_Task item_
An exact, complete copy of the entries that follow is needed.

_Data provided_
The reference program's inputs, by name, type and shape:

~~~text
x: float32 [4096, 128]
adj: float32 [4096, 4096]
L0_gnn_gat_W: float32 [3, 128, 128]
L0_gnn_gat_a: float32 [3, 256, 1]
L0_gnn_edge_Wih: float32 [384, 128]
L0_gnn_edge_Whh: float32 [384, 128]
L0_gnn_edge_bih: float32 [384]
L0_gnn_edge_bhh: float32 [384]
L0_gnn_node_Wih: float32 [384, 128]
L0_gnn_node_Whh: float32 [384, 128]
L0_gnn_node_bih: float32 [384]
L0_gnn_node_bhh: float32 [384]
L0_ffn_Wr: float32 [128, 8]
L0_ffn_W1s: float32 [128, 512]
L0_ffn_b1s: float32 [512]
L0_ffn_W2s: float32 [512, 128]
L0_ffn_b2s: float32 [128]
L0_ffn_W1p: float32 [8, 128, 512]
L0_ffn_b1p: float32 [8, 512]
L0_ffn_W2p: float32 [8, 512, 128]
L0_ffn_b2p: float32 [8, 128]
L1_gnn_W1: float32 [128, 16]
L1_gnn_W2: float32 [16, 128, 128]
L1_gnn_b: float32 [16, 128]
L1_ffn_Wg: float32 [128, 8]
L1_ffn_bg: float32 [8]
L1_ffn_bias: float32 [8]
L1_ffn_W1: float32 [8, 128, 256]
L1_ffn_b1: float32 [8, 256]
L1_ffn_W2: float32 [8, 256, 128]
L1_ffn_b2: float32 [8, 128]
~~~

_Written answer_
The reference program's inputs, by name, type and shape:

~~~text
x: float32 [4096, 128]
adj: float32 [4096, 4096]
L0_gnn_gat_W: float32 [3, 128, 128]
L0_gnn_gat_a: float32 [3, 256, 1]
L0_gnn_edge_Wih: float32 [384, 128]
L0_gnn_edge_Whh: float32 [384, 128]
L0_gnn_edge_bih: float32 [384]
L0_gnn_edge_bhh: float32 [384]
L0_gnn_node_Wih: float32 [384, 128]
L0_gnn_node_Whh: float32 [384, 128]
L0_gnn_node_bih: float32 [384]
L0_gnn_node_bhh: float32 [384]
L0_ffn_Wr: float32 [128, 8]
L0_ffn_W1s: float32 [128, 512]
L0_ffn_b1s: float32 [512]
L0_ffn_W2s: float32 [512, 128]
L0_ffn_b2s: float32 [128]
L0_ffn_W1p: float32 [8, 128, 512]
L0_ffn_b1p: float32 [8, 512]
L0_ffn_W2p: float32 [8, 512, 128]
L0_ffn_b2p: float32 [8, 128]
L1_gnn_W1: float32 [128, 16]
L1_gnn_W2: float32 [16, 128, 128]
L1_gnn_b: float32 [16, 128]
L1_ffn_Wg: float32 [128, 8]
L1_ffn_bg: float32 [8]
L1_ffn_bias: float32 [8]
L1_ffn_W1: float32 [8, 128, 256]
L1_ffn_b1: float32 [8, 256]
L1_ffn_W2: float32 [8, 256, 128]
L1_ffn_b2: float32 [8, 128]
~~~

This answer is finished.